2013 was diagnosis, surgery, chemotherapy, radiotherapy and targetted therapy. Only worked for a few weeks at the start of the year plus a few staff development days during the year. But officially I am now off leave and back at work (although it is still holidays!). Next Monday I will start back and be playing catch up for a while and then reacting to the needs of staff as the new school year begins. Really looking forward to it! Miss the staff, the kids and the mental stimulation.
I have a full cover of hair now but it is soft and curly but not long enough to uncover all the time - not feminine enough for me and too harsh for work - vanity I know!
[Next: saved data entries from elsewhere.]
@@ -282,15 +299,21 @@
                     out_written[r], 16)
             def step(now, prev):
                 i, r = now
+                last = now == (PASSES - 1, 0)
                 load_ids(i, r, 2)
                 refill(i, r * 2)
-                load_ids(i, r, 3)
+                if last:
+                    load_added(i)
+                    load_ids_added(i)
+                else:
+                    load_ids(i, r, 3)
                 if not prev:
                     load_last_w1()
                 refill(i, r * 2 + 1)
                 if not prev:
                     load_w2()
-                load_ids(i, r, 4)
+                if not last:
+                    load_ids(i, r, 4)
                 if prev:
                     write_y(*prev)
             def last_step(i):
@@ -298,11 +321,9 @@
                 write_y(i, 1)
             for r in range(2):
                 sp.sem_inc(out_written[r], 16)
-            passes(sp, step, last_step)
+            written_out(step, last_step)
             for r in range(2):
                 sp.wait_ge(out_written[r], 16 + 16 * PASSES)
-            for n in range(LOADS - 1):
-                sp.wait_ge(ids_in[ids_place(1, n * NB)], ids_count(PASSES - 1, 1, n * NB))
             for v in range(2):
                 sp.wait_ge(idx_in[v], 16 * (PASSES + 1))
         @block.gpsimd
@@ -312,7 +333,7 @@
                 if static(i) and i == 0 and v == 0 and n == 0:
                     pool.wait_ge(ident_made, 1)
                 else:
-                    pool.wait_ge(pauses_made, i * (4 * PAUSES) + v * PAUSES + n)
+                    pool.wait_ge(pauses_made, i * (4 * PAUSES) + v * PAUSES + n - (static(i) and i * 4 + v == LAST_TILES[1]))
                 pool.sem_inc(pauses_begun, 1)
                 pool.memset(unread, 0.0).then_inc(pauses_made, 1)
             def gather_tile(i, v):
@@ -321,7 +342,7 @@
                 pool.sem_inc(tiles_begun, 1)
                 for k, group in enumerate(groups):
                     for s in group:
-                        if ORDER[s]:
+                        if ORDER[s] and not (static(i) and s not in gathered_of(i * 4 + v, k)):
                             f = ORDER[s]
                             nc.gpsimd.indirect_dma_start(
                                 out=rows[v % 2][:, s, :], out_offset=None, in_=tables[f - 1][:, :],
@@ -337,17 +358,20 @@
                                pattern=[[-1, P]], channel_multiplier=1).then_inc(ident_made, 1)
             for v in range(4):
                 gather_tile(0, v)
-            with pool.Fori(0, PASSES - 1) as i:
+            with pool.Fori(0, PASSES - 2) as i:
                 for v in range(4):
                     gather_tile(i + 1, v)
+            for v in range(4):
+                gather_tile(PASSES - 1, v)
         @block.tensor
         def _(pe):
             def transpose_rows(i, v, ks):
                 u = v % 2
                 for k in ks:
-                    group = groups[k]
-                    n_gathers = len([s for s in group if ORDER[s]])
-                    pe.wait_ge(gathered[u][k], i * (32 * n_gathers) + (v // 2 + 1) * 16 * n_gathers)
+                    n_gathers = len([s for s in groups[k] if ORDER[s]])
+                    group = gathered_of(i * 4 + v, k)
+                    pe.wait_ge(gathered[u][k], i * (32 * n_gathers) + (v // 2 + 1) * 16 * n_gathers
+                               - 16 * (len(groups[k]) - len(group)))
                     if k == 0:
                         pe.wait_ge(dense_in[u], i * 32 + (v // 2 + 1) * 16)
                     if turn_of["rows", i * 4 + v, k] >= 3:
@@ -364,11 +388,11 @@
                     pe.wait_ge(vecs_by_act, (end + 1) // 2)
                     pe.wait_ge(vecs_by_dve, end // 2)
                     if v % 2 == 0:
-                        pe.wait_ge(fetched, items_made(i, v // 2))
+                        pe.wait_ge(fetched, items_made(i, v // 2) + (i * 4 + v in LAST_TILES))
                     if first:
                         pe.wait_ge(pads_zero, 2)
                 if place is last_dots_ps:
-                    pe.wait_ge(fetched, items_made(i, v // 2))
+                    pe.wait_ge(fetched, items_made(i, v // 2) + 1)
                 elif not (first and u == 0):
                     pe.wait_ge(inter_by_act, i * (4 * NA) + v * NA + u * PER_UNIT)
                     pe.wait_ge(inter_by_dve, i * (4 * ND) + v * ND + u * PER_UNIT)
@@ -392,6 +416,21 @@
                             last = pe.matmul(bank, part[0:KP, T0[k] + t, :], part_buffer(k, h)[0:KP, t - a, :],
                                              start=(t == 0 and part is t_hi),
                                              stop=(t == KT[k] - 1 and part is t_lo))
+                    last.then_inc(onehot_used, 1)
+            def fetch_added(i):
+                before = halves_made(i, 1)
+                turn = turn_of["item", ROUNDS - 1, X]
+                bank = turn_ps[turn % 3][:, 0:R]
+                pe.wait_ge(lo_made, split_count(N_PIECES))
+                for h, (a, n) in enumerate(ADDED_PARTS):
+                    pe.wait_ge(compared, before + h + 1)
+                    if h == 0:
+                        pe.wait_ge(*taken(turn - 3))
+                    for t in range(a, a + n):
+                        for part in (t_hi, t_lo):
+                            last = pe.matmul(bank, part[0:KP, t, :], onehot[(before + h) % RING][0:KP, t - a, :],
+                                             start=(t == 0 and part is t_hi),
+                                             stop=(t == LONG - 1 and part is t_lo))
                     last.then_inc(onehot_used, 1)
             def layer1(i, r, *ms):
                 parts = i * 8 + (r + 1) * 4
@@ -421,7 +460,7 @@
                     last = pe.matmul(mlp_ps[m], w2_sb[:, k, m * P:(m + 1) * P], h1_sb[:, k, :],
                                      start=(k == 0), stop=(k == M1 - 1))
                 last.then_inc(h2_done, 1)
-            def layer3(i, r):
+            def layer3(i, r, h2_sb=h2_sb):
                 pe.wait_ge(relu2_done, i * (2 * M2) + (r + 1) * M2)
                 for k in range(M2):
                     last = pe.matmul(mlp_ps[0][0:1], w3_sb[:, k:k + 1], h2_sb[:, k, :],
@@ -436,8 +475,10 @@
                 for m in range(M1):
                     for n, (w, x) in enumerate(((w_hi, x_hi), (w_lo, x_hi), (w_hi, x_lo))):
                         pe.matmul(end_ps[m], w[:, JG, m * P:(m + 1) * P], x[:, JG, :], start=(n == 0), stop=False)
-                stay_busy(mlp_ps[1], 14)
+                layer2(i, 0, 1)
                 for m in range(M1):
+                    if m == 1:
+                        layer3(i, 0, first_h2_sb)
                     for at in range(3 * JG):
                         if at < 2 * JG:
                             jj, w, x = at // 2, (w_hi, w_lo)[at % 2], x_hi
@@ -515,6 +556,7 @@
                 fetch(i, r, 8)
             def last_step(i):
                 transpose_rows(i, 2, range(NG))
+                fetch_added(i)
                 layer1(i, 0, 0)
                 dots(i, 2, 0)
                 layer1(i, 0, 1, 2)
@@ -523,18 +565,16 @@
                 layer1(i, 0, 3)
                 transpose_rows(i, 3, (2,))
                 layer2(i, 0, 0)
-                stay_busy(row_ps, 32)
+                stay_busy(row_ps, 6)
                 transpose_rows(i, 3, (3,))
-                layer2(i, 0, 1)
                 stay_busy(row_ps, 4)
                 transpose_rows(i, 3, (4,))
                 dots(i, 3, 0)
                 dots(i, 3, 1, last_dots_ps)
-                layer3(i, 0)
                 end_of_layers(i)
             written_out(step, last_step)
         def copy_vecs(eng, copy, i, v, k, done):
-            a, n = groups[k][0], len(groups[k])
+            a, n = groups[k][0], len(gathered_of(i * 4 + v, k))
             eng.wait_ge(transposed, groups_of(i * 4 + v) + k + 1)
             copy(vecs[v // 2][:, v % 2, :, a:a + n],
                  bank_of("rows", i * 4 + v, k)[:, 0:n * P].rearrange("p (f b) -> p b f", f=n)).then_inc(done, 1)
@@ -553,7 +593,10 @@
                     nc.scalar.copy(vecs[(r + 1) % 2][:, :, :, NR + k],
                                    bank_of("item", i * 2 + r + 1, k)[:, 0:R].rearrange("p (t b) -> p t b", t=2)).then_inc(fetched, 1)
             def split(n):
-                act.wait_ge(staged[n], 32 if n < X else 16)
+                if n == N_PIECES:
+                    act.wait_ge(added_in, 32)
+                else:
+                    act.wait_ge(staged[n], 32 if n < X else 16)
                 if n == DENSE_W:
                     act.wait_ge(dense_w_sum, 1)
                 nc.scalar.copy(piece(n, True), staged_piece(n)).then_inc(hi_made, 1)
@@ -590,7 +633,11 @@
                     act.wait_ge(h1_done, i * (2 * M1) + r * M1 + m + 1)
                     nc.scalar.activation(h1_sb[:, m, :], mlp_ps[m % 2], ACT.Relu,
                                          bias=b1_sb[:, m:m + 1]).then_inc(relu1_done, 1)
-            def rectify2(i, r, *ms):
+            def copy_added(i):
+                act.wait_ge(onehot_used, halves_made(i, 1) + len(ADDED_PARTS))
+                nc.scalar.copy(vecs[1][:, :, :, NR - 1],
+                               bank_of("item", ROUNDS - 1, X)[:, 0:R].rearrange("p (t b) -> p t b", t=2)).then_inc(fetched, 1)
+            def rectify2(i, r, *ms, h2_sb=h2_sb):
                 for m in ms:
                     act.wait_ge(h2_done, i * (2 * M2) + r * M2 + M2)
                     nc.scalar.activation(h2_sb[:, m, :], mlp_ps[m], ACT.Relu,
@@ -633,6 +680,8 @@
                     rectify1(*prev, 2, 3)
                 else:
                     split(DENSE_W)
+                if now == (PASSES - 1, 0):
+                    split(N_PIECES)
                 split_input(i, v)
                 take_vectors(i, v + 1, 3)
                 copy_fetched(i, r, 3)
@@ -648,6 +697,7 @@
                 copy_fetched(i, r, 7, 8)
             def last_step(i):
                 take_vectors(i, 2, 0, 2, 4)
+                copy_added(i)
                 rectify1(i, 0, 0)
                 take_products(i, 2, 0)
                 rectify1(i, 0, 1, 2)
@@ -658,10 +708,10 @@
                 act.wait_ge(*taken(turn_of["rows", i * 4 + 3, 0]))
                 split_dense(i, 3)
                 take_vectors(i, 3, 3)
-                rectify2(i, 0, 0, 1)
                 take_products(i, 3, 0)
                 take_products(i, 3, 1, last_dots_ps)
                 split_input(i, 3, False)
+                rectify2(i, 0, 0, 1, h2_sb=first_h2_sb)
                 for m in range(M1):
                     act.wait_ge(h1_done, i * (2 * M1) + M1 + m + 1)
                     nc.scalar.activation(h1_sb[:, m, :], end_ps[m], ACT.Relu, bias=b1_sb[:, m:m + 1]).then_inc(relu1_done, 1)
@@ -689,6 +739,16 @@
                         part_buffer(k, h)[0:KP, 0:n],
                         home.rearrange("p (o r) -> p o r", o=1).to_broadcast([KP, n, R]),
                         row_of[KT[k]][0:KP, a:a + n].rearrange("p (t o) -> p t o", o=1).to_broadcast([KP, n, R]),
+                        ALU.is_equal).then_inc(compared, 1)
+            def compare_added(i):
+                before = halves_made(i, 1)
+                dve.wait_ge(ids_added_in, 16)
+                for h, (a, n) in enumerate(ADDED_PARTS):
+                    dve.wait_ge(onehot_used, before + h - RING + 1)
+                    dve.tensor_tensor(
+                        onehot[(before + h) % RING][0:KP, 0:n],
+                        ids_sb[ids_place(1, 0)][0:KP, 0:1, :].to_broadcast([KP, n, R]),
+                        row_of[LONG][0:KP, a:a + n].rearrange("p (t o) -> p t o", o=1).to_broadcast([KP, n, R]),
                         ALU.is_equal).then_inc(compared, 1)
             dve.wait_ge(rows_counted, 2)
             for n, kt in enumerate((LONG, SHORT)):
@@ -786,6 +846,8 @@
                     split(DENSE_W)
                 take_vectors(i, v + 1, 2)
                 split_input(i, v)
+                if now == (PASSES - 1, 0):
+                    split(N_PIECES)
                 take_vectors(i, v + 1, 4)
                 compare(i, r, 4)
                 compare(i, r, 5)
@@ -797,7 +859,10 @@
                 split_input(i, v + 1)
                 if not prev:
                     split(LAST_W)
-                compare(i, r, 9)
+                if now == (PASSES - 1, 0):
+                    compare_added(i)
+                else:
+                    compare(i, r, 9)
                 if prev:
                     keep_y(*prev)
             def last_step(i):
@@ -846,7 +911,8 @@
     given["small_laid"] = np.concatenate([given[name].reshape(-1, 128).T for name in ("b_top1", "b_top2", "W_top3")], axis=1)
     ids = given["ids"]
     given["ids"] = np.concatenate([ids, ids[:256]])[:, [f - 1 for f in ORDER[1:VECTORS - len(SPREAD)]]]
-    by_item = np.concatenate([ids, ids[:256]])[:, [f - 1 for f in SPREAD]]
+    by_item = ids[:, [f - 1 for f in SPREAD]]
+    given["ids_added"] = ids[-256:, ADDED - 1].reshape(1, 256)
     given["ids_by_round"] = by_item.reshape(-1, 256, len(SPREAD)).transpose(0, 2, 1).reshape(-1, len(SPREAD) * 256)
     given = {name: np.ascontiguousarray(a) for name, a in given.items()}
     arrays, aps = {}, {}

But here at the beach with friends I have been going without the wig on hot days. Trouble is everyone says how good my hair looks and I have to tell them it's not mine! Pity my real hair doesn't look as good as the wig!
Feeling really good and 'normal'. Have a scan of my remaining breast in Feb (just to check) and the next appointment with my case manager (my Surgeon, Jim Kollias) on March 4 - exactly a year from my surgery when the cancers were removed.
Life is good. Life goes on. Have had a great year spending so much time with my man, my daughters, my grandkids and lots of trips away, short and long distances! Will miss these opportunities but more will come up.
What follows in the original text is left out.